In BoolForge, all these quantities can be computed, however not directly. Instead, they are computed using the CANA package, which must be installed (pip install cana) to enjoy this functionality. To exemplify this, we reconsider the four 3-input functions from above.

[8]:

for func, label in zip([f, g, h, k], labels):
    edge_eff = func.get_edge_effectiveness()
    activities = func.get_activities()
    effective_degree = func.get_effective_degree()
    input_redundancy = func.get_input_redundancy()

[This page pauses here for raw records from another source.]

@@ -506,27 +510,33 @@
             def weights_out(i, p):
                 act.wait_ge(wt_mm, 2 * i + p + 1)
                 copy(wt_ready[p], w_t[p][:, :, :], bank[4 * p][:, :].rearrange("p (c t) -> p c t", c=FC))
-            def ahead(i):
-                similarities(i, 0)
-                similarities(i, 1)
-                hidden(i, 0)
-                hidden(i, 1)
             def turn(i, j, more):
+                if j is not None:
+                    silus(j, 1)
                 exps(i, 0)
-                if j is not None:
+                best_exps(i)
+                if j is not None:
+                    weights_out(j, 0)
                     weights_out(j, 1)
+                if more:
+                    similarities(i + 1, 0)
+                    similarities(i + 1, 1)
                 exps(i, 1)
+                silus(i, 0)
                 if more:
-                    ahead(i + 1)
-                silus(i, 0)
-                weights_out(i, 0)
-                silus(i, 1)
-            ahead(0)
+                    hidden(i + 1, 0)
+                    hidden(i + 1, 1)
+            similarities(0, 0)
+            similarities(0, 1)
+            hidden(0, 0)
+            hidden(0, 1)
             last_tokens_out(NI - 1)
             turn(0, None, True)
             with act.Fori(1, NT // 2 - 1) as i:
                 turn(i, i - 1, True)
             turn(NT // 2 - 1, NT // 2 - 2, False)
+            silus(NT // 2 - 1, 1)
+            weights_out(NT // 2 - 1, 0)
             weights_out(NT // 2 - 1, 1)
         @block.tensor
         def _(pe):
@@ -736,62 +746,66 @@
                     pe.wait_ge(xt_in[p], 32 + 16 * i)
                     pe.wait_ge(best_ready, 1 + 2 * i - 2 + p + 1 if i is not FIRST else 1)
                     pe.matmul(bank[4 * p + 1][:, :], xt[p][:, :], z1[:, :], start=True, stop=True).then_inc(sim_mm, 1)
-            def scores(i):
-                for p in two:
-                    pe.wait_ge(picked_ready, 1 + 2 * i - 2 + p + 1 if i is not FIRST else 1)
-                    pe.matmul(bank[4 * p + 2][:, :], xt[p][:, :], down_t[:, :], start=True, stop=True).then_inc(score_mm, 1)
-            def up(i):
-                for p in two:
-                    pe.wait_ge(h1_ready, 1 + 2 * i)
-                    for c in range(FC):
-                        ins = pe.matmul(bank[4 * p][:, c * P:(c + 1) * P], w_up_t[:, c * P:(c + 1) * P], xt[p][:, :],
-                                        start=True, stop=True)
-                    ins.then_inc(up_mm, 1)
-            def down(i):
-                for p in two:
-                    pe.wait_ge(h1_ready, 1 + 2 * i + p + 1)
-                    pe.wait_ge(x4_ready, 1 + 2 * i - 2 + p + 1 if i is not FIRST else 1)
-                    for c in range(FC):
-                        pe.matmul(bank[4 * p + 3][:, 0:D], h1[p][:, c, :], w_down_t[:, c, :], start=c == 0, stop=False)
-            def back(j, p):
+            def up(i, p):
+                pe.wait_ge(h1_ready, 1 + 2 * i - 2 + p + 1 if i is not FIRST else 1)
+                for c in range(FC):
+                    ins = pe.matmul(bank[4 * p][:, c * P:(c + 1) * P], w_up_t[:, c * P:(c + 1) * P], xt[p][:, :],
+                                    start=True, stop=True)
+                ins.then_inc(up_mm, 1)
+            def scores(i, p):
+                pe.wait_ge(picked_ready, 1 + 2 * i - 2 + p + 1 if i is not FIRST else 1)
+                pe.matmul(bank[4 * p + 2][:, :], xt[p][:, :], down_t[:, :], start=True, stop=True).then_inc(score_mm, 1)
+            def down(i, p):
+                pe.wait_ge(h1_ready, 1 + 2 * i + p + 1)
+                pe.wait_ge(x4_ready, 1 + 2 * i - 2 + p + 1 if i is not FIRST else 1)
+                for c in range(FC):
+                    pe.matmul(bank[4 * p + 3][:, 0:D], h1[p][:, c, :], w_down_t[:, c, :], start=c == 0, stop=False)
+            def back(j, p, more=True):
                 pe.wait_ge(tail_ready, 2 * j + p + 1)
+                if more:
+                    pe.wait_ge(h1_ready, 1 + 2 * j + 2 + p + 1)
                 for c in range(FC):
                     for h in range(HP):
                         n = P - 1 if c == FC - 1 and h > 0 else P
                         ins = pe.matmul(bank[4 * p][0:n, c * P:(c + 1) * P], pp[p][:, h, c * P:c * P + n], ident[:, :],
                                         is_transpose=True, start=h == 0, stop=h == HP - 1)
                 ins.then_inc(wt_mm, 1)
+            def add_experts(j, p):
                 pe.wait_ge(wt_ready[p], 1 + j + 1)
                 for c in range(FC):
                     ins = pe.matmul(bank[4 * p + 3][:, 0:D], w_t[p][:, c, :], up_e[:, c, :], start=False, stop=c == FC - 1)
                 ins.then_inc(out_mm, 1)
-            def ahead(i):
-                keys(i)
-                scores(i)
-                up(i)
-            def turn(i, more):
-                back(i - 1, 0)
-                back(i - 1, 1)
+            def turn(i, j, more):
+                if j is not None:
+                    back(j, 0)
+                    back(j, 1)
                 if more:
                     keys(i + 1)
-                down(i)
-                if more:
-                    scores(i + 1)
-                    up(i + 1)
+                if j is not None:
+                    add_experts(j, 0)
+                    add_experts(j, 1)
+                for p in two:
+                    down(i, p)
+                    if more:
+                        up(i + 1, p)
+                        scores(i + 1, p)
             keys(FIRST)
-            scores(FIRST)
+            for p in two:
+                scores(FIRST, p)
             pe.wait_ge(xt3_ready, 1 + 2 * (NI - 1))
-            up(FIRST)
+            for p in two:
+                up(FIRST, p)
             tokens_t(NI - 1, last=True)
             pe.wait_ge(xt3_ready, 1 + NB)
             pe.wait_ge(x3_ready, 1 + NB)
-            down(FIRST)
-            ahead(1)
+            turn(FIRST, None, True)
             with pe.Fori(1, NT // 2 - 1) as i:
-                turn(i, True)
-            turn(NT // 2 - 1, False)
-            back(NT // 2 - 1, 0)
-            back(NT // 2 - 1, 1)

    print(f"Edge effectiveness of {label}: {edge_eff}")
    print(f"Activities of {label}: {activities}")
    print(f"Excess canalization of {label}: {edge_eff - activities}")
    print(f"Effective degree of {label}: {effective_degree}")
    print(f"Average edge effectiveness of {label}: {effective_degree / func.n}")
    print(f"Normalized input redundancy of {label}: {input_redundancy}")
    print()

Edge effectiveness of f: [1.0, 1.0, 1.0]
Activities of f: [1. 1. 1.]
Excess canalization of f: [0. 0. 0.]
Effective degree of f: 3.0
Average edge effectiveness of f: 1.0
Normalized input redundancy of f: 0.0

Edge effectiveness of g: [0.625, 0.625, 0.625]
Activities of g: [0.4949 0.499  0.499 ]
Excess canalization of g: [0.1301 0.126  0.126 ]
Effective degree of g: 1.875
Average edge effectiveness of g: 0.625
Normalized input redundancy of g: 0.375

Edge effectiveness of h: [0.41666666666666663, 0.41666666666666663, 0.41666666666666663]
Activities of h: [0.2501 0.2508 0.2408]
Excess canalization of h: [0.16656667 0.16586667 0.17586667]
Effective degree of h: 1.25
Average edge effectiveness of h: 0.4166666666666667
Normalized input redundancy of h: 0.5833333333333334

Edge effectiveness of k: [0.8125, 0.375, 0.375]
Activities of k: [0.7453 0.2533 0.2481]
Excess canalization of k: [0.0672 0.1217 0.1269]
Effective degree of k: 1.5625
Average edge effectiveness of k: 0.5208333333333334
Normalized input redundancy of k: 0.4791666666666667

4. Summary and next steps

In this tutorial you learned how to:

compute canalizing depth and identify nested canalizing functions,
compute the canalizing layer structure and interpret layers and core functions,
quantify collective canalization via \(k\)-set canalizing proportions,
summarize canalization via canalizing strength,
relate canalization to redundancy-based measures such as edge effectiveness.

Canalization provides a structural explanation for why many biological Boolean rules are robust to perturbations.

Next steps: Subsequent tutorials will explore random Boolean functions with prescribed canalization properties and the impact of canalization on Boolean network dynamics and robustness.